The British Retail Consortium (BRC) has called for improved fraud reporting and better policing after reporting an increase in cyber-attacks against its members last year.
The UK’s leading retail trade association claimed in its BRC Retail Crime Survey 2014 that the majority of its members were the victim of “some form of cyber attack” in the reporting period 2013-14.
These attacks “continue to pose a critical threat to businesses,” it said.
Fraud increased by 12% over the period, with 135,814 incidents reported in 2013-14 – the majority of which happened online. Fraud now accounts for 37% of the total cost of crime in the sector, BRC claimed.
The consortium called for a “step change improvement” in fraud reporting and investigation and for “enhanced knowledge, skills and capacity” within individual police forces.

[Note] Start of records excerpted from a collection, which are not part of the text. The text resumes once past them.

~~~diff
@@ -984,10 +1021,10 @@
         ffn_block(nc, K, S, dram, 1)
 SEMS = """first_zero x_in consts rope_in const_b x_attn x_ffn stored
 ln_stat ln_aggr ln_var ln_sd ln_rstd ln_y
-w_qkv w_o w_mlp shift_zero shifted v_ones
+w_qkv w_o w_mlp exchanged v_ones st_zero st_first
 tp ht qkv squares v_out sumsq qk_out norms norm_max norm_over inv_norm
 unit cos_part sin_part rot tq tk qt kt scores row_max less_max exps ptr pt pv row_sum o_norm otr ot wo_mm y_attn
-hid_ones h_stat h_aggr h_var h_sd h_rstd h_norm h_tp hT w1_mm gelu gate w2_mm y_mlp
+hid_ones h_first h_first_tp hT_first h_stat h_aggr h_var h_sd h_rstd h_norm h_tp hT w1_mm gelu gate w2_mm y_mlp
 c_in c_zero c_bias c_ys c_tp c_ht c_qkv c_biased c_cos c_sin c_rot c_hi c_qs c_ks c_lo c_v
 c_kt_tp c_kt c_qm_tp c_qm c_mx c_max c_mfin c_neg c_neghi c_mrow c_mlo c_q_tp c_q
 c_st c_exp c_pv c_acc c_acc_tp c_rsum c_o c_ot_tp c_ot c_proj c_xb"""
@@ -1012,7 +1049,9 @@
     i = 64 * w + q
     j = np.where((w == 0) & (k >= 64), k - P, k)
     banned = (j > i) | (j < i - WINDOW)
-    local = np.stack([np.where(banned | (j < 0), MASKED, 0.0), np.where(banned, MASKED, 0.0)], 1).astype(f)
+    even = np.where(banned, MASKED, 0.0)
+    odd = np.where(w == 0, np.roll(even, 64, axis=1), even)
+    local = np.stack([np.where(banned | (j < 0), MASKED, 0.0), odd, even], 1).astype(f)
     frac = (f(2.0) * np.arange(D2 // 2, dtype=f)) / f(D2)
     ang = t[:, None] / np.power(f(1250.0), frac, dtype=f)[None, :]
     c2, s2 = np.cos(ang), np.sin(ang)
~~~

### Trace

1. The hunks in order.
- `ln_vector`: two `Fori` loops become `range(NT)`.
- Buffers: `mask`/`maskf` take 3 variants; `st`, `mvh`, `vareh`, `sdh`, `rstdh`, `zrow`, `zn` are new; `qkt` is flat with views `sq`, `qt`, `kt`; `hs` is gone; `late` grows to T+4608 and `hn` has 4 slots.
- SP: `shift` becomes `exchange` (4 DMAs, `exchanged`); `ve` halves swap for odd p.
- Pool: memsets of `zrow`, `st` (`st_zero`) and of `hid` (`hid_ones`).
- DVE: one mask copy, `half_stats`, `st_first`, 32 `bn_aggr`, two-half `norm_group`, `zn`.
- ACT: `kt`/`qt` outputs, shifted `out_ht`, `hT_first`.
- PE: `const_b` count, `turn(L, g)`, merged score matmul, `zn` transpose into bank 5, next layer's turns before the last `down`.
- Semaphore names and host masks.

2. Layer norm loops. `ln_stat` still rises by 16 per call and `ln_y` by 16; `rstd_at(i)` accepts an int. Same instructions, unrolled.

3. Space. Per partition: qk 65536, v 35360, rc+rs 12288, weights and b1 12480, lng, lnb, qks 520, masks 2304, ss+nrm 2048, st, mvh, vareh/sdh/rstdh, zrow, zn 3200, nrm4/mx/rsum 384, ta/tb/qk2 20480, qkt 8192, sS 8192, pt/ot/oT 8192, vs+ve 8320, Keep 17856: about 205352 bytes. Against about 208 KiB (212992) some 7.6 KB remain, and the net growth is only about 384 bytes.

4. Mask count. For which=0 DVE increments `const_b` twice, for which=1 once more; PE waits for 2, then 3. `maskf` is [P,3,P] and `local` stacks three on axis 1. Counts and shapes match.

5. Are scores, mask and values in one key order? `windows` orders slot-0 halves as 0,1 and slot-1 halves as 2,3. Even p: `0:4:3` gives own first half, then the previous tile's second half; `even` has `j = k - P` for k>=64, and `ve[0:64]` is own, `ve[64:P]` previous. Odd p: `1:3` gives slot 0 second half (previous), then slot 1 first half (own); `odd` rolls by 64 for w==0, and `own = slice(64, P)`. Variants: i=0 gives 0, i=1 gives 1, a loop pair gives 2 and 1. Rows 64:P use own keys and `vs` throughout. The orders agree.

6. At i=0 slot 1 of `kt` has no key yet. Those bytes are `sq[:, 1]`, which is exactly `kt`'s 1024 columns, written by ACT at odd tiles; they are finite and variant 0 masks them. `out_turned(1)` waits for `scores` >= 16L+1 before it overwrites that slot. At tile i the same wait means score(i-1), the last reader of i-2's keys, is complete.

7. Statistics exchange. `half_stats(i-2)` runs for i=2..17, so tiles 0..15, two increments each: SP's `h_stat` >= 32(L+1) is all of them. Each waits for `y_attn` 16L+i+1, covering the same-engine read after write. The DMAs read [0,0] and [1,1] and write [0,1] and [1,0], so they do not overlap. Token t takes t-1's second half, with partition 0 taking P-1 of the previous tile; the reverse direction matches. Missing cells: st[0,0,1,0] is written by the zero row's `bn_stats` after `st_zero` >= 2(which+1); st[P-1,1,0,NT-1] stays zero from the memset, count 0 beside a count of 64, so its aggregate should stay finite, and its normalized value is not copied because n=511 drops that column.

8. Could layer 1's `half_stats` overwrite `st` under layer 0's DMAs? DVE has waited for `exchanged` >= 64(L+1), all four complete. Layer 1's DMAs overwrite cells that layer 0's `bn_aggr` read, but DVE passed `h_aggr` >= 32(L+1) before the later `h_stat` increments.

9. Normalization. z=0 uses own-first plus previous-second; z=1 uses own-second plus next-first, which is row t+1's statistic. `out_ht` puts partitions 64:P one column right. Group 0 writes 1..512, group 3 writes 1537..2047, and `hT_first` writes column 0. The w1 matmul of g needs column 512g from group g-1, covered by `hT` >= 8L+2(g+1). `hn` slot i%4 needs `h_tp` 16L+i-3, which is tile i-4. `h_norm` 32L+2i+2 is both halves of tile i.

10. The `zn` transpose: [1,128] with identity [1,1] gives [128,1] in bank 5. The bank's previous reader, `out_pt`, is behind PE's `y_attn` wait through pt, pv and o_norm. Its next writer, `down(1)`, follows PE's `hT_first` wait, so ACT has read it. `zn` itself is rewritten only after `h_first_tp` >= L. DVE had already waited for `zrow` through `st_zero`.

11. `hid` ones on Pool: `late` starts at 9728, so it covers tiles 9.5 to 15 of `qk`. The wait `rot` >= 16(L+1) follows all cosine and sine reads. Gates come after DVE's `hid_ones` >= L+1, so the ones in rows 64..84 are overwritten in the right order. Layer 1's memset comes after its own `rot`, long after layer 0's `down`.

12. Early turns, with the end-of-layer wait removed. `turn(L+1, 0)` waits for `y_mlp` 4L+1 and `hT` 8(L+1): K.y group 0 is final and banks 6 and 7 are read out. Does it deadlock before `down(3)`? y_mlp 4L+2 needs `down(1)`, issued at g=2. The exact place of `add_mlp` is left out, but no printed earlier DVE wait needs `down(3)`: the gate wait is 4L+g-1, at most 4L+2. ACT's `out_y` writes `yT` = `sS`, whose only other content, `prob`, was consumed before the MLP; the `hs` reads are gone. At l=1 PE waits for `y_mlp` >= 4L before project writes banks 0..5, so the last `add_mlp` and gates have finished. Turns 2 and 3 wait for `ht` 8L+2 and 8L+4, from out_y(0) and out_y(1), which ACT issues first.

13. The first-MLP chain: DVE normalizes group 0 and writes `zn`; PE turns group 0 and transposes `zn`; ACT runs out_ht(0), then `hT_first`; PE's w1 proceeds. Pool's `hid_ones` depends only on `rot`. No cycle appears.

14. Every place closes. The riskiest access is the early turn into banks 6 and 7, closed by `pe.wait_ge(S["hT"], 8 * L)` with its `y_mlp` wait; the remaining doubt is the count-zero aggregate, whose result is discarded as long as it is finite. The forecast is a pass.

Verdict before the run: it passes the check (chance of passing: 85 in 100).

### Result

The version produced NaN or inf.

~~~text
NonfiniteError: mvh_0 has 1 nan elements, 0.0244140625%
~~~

“At present, only a tiny proportion of fraud cases reported to Action Fraud and sent out for investigation by police forces from the National Fraud Intelligence Bureau result in any action being taken,” it argued.
There was also a call for greater intelligence sharing across siloes:
“There is range of work underway across government aimed at preventing and tackling cyber crime, but this is split between various departments and agencies – it needs to be more comprehensive and coordinated. The creation of a National Cyber Crime Unit in the National Crime Agency was a welcome development but the retail sector would like to see this Unit share more intelligence about emerging cyber threats.”
There are plans afoot to make fraud reporting easier for businesses and individuals, especially in London.
Head of the Met’s new cybercrime division, Detective Chief Superintendent Jayne Snelgrove, told the Evening Standard last November that four new “volume crime hubs” would be set up in the capital to speed police follow-ups to fraud reports.
Simon Mason, head of security EMEA for Verizon Enterprise Solutions, argued that fraud and cybercrime are still under-reported in the retail industry.
“Many retailers are keen to avoid the negative headlines that come with reporting a data breach, even if it hasn’t directly impacted customer data, and will therefore try to handle the problem internally,” he told Infosecurity.
“Not only that, but many retailers are unaware that they even have a problem – in fact, last year’s Data Breach Investigations Report (DBIR) saw that in 99% of point-of-sale intrusions, someone else told the victim they had suffered a breach.”
He added that retailers needed to develop multi-layered defenses to detect and stop threats at ever entry point – web, network and endpoint.
DDoS, point-of-sale intrusions and web app attacks were all highlighted by the DBIR as major threats to retail businesses, he claimed.